7. A driving method of a plasma display device, the method comprising:

a sustain period alternatively applying a sustain pulse to a first electrode and a second electrode,

wherein a rising time or a falling time of the sustain pulse is adjusted by comparing a screen load with a predetermined reference value.

8. The driving method of claim 7, wherein the screen load is measured by checking the number of cells which are turned on during one frame.

9. The driving method of claim 7, wherein the screen load is measured by comparing a current consumed in a current frame with a current consumed when the screen is in full white.

10. The driving method of claim 7, wherein the reference value is set so that a ratio of turned-on cells to all cells is in a range of 40% to 60%.

11. The driving method of claim 7, wherein the reference value is set to be in a range of 40% to 60% of a current consumed when the screen is in full white.

12. The driving method of claim 7, wherein a rising time or a falling time of the sustain pulse is adjusted to extend when a screen load is the reference value or more, compared to when a screen load is less than the reference value.

13. The driving method of claim 7, wherein as a rising time or a falling time of the sustain pulse extends, a width sustaining a highest voltage of the sustain pulse is shortened.

14. The driving method of claim 7, wherein a rising time or a falling time of the sustain pulse is adjusted to be longer than 480 ns when the screen load is the reference value or more.

15. The driving method of claim 7, wherein a rising time or a falling time of the sustain pulse is adjusted to be smaller than 500 ns when the screen load is less than the reference value.

16. The driving method of claim 7, wherein a rising time or a falling time of the sustain pulse is adjusted only in a specific subfield.

17. The driving method of claim 7, wherein a rising time or a falling time of the sustain pulse is adjusted in at least one subfield among other subfields except a last subfield constituting one frame.

18. The driving method of claim 7, wherein a rising time or a falling time of at least one sustain pulse among sustain pulses constituting one subfield is adjusted.

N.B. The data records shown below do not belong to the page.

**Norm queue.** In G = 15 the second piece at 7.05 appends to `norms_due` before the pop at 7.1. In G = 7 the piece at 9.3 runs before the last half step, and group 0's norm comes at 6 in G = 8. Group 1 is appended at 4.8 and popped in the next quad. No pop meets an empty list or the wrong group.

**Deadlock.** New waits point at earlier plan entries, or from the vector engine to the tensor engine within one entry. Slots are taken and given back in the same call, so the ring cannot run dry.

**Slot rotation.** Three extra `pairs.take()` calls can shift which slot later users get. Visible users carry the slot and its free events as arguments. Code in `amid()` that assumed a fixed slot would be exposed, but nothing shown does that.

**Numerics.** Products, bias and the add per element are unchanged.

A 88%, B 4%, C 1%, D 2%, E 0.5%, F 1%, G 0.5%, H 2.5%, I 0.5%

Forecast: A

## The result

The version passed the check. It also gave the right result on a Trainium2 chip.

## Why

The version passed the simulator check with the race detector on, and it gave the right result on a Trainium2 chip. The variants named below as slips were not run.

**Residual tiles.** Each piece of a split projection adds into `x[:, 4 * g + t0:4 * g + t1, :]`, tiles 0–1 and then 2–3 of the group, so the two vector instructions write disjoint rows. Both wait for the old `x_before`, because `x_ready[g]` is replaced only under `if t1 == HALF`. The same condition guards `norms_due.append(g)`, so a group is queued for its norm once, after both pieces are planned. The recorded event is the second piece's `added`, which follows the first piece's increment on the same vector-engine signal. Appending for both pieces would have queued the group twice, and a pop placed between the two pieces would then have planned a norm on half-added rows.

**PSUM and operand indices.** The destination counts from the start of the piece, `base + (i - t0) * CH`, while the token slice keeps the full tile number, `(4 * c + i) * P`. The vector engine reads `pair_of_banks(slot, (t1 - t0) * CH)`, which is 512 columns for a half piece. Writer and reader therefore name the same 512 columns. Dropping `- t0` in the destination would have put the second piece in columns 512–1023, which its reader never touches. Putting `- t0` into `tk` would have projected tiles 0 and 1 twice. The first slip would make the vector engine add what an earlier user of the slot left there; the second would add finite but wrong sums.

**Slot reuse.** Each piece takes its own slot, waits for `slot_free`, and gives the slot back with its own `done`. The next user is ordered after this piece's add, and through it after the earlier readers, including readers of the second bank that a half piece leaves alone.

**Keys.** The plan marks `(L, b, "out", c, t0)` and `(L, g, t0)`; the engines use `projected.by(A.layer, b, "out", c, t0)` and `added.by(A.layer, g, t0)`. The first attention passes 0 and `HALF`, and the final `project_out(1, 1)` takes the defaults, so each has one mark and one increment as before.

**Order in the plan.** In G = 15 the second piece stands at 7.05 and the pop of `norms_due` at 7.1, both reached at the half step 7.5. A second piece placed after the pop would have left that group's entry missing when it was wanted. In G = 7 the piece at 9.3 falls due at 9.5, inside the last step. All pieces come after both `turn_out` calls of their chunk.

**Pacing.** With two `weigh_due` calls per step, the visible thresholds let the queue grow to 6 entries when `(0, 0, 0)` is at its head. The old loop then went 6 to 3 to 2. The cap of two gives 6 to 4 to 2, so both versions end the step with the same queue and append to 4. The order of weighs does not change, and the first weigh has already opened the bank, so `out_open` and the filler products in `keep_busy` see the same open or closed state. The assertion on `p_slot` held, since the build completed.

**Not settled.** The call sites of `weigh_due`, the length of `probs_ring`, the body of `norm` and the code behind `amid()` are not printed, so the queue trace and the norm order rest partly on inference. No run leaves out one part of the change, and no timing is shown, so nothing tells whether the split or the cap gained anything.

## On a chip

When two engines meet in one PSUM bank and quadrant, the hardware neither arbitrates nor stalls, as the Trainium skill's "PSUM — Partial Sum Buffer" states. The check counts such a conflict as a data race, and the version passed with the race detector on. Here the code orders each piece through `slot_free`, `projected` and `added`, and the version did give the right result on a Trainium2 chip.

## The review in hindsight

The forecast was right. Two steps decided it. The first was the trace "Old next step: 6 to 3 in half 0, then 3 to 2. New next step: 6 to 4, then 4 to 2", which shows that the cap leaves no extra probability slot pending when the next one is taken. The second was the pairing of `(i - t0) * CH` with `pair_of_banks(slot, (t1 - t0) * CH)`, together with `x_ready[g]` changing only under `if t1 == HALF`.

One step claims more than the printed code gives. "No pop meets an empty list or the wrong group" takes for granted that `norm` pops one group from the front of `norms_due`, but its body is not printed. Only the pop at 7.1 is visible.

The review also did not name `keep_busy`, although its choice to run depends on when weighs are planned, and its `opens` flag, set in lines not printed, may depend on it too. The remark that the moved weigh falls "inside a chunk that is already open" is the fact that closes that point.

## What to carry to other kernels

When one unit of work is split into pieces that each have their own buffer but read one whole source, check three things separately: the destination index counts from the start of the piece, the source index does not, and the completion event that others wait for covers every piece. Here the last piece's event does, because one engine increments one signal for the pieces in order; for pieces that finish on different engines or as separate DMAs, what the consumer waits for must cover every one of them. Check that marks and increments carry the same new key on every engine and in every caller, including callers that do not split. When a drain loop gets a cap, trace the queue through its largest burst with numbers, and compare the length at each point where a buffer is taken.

19. The driving method of claim 7, wherein the reference value is set to at least one.

20. The driving method of claim 19, wherein a rising time or a falling time of the sustain pulse is adjusted to extend when the screen load is the first reference value or more, compared to when the screen load is less than the first reference value and a rising time or a falling time of the sustain pulse is adjusted to extend when the screen load is less than the first reference value and a second reference value or more which is lower than the first reference value, compared to when a screen load is less than the second reference value.